То, что марксизм в советском эксперименте загнал себя в тупик, можно понять, наблюдая его в чисто русском профиле непредсказуемостей. Но это нисколько не свидетельствует еще против более высокого процента аутентичности в нем. Ленин, что бы ни говорили, развил и осуществил глубочайшие потенции марксизма, а Сталин — ленинизмa. Образ «подлинного, неискаженного Маркса» в соседстве с Кьеркегором, Ницше, Кафкой (почему не Марком Аврелием или Иоахимом Флорским?), сфабрикованный западными и отечественными шестидесятниками, был и остается не более чем очередным диалектическим фокусом, опровергаемым текстами и фактами; он и в кабинете грезил о баррикадах и восхищался коммунарным отребьем, сжегшем Париж, а уж перед большевистским отребьем преклонился бы наверняка, несмотря на свое патологическое неприятие России.

Говоря без оговорок, Маркс — создание Ленина, потому что без Ленина он не стал бы фактором мира и истории, а остался бы навсегда в одной кампании с Бём-Баверком и Туган-Барановским и уж во всяком случае без шестидесятников как московского, так и парижского разлива, которые, ища его аутентичности, как-то с легкостью не учли, что и сами они, вкупе с собственным творческим подходом к марксизму, ленинские же креатуры. Но Ленин, создавший Маркса, был, в свою очередь, сталинским созданием: от Мавзолея с выставленными напоказ мощами до песен Джамбула Джабаева и Сулеймана Стальского.

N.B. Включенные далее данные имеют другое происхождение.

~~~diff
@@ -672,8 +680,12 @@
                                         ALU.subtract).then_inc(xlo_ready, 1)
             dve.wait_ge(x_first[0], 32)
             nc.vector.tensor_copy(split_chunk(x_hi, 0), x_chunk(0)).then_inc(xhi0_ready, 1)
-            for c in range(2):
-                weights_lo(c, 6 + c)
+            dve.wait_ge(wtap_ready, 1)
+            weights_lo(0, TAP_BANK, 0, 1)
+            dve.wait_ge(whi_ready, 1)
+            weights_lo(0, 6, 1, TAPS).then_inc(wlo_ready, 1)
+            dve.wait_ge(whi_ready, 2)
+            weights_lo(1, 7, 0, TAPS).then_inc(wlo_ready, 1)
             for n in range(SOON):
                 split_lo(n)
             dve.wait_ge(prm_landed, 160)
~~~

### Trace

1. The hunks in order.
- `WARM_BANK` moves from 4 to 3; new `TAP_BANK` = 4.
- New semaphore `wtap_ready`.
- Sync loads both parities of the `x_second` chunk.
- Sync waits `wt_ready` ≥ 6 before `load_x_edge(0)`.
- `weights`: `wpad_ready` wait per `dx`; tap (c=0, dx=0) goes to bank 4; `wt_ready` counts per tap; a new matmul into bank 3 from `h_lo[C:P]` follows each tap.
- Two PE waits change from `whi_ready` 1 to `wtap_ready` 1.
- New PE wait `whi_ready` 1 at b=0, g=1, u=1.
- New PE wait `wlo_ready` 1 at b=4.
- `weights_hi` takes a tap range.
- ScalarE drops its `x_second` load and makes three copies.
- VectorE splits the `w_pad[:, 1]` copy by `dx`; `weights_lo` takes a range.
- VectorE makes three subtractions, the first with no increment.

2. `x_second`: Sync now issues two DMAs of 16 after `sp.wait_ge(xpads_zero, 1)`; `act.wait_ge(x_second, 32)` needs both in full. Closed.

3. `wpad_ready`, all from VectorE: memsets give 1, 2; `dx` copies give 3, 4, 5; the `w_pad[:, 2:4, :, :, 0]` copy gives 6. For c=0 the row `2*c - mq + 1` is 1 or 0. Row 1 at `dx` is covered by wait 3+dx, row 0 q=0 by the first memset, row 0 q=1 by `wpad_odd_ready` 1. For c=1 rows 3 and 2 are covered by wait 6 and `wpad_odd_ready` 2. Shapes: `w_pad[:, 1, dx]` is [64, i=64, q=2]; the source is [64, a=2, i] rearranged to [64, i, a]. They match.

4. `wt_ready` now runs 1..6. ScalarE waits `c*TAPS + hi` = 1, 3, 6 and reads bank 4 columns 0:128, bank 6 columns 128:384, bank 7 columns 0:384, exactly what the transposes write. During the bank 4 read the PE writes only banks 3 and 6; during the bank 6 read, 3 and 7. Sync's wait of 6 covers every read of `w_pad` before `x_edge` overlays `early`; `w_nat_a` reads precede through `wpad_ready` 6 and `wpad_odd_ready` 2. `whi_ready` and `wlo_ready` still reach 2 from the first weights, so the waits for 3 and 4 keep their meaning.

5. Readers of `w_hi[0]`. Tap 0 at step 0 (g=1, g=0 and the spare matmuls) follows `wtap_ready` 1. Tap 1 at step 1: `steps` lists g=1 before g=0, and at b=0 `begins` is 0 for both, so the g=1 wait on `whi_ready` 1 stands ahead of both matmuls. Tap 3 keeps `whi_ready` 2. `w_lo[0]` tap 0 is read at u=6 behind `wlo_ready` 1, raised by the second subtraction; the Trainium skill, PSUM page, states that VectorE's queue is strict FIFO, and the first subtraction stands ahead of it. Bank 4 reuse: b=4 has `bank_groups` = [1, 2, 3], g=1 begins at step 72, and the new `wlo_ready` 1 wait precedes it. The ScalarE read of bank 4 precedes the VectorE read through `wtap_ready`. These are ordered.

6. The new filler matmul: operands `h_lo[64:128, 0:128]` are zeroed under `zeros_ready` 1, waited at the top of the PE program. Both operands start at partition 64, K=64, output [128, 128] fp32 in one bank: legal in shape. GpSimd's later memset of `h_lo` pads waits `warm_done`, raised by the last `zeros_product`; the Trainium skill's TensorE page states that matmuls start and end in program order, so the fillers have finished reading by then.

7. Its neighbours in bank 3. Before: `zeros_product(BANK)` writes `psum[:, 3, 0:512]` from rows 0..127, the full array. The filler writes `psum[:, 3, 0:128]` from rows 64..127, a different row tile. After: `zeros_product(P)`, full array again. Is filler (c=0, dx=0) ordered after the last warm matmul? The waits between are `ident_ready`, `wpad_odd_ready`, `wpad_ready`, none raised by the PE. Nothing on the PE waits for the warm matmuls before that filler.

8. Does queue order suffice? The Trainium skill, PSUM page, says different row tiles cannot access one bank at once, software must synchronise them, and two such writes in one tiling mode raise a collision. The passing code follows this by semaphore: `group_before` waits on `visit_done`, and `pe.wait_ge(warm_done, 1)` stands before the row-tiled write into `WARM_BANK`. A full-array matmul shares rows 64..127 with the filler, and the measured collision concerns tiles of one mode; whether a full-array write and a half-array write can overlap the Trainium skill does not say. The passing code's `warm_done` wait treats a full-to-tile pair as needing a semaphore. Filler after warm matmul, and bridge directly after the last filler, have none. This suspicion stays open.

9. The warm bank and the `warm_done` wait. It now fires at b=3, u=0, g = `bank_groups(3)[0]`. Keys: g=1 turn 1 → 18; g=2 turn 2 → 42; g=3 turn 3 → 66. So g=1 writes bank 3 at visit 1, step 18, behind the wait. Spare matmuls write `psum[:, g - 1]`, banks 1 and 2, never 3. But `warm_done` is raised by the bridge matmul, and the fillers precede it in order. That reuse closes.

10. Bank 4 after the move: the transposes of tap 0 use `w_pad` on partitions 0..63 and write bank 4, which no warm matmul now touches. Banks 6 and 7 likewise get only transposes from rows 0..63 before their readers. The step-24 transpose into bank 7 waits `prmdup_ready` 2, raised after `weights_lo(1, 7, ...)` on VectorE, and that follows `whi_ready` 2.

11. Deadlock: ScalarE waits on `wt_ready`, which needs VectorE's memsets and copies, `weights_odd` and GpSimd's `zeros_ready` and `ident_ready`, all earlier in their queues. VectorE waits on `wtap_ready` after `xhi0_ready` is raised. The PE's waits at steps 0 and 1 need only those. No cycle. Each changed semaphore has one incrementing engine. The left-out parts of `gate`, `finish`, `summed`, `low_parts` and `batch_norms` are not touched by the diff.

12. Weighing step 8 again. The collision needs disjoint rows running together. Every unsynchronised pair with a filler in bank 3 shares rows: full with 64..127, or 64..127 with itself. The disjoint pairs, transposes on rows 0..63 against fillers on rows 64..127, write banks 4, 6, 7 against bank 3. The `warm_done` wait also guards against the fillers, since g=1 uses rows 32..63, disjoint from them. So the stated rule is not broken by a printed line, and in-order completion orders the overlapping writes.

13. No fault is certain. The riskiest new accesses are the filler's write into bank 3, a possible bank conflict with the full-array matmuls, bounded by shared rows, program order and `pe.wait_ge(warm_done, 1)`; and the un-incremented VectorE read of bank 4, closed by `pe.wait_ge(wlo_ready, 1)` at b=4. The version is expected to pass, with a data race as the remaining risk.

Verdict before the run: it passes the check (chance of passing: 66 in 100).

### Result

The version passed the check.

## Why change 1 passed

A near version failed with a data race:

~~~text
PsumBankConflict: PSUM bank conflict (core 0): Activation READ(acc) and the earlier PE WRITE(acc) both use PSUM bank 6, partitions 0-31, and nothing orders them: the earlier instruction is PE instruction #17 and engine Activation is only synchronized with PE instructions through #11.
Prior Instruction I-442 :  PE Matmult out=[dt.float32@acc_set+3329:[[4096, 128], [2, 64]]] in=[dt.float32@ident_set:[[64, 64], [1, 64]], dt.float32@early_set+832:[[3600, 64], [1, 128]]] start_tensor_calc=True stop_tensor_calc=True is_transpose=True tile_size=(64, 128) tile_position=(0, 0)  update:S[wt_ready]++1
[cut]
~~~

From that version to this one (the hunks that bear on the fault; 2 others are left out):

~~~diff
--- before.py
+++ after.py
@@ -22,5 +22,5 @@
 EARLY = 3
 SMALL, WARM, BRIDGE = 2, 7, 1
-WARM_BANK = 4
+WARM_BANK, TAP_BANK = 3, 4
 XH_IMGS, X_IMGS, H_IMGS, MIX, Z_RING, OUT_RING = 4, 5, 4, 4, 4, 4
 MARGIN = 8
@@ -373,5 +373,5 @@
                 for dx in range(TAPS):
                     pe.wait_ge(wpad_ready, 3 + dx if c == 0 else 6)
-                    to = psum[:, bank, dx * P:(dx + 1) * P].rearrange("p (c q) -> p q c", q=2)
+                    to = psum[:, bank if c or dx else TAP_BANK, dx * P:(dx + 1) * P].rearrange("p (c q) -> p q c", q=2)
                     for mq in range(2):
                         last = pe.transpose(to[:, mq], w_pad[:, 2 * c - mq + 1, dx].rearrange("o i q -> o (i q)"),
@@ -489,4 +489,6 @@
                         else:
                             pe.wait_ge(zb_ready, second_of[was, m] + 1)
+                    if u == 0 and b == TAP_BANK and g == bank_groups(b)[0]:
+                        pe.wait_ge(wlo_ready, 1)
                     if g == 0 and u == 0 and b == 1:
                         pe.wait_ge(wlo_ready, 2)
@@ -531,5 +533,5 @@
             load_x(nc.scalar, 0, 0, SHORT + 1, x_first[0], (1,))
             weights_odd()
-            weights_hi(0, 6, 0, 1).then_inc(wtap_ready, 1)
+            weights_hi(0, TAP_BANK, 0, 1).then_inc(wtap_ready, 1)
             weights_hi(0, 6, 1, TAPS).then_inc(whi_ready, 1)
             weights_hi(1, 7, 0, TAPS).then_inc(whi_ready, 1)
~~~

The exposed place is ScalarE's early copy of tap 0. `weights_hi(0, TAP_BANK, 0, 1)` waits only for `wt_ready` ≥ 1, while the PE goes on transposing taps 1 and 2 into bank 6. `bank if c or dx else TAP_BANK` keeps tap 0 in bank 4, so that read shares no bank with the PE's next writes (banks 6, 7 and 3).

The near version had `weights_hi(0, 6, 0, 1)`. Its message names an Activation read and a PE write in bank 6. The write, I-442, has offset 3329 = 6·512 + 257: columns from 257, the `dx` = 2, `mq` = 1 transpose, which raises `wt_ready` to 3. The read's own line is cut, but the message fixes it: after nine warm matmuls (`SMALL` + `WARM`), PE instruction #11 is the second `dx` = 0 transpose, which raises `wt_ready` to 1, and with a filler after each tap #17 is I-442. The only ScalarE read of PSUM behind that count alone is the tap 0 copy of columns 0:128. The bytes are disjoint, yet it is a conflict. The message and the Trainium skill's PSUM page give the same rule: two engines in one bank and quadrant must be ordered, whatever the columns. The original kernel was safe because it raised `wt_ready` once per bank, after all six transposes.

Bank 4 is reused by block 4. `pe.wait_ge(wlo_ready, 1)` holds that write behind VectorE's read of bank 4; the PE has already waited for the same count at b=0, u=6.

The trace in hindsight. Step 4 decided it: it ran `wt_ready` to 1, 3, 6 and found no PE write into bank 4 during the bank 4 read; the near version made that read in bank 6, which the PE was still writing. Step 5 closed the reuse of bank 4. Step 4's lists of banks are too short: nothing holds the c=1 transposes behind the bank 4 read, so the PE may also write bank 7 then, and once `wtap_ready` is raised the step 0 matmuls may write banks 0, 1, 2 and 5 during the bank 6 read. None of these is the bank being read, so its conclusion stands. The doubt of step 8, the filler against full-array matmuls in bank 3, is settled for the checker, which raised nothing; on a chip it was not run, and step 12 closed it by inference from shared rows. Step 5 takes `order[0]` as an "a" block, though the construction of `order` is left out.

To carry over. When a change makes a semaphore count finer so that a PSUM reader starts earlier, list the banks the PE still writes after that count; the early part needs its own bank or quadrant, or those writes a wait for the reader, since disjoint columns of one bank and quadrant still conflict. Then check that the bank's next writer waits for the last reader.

Короче, если советский эксперимент загнал себя в тупик, то не в последнюю очередь оттого, что он был наиболее рискованным. Здесь не болтали о классовой борьбе, а стояли в ней насмерть. Гнев Ленина, а после и Сталина, против ревизионистов и оппортунистов марксистского учения понятен и по-марксистски правомерен: если марксизм только учение, а не в то же время и руководство к действию, то выбирать приходится между неадекватностью и провокацией. Оба раза в каком-нибудь немецком университете или парижском кафе. Потеряв силу и правдоподобие в советской рабоче-крестьянской аватаре, марксистский оборотень вновь объявился в студенческой парижской. Теперь уже верхом не на Митине и Лифшице, а на Сартре и Фуко, кружа голову не только остротой и гениальностью исполнения, но и смелостью идейных смесительств, от Ницше, Гуссерля и Хайдеггера до Жене и Арто. Молодые советские первомарксисты имитировали, по сути, тот же узор, без декадентских излишеств, но с одинаковой целью: лишить марксизм католической невменяемости и придать ему шарм, чтобы от него уже не шарахались, а влеклись к нему. До Ницше и Арто здесь, конечно, не доходило, зато неприкрытым образом черпали из экзистенциализма, логического позитивизма, структурализма и теории систем. Еще раз: нужно было вывести марксизм из советско-официальных стереотипов, расширить его до неузнаваемости и замести следы экскурсами в Берталанфи, Декарта или (почему бы и нет) Марселя Пруста.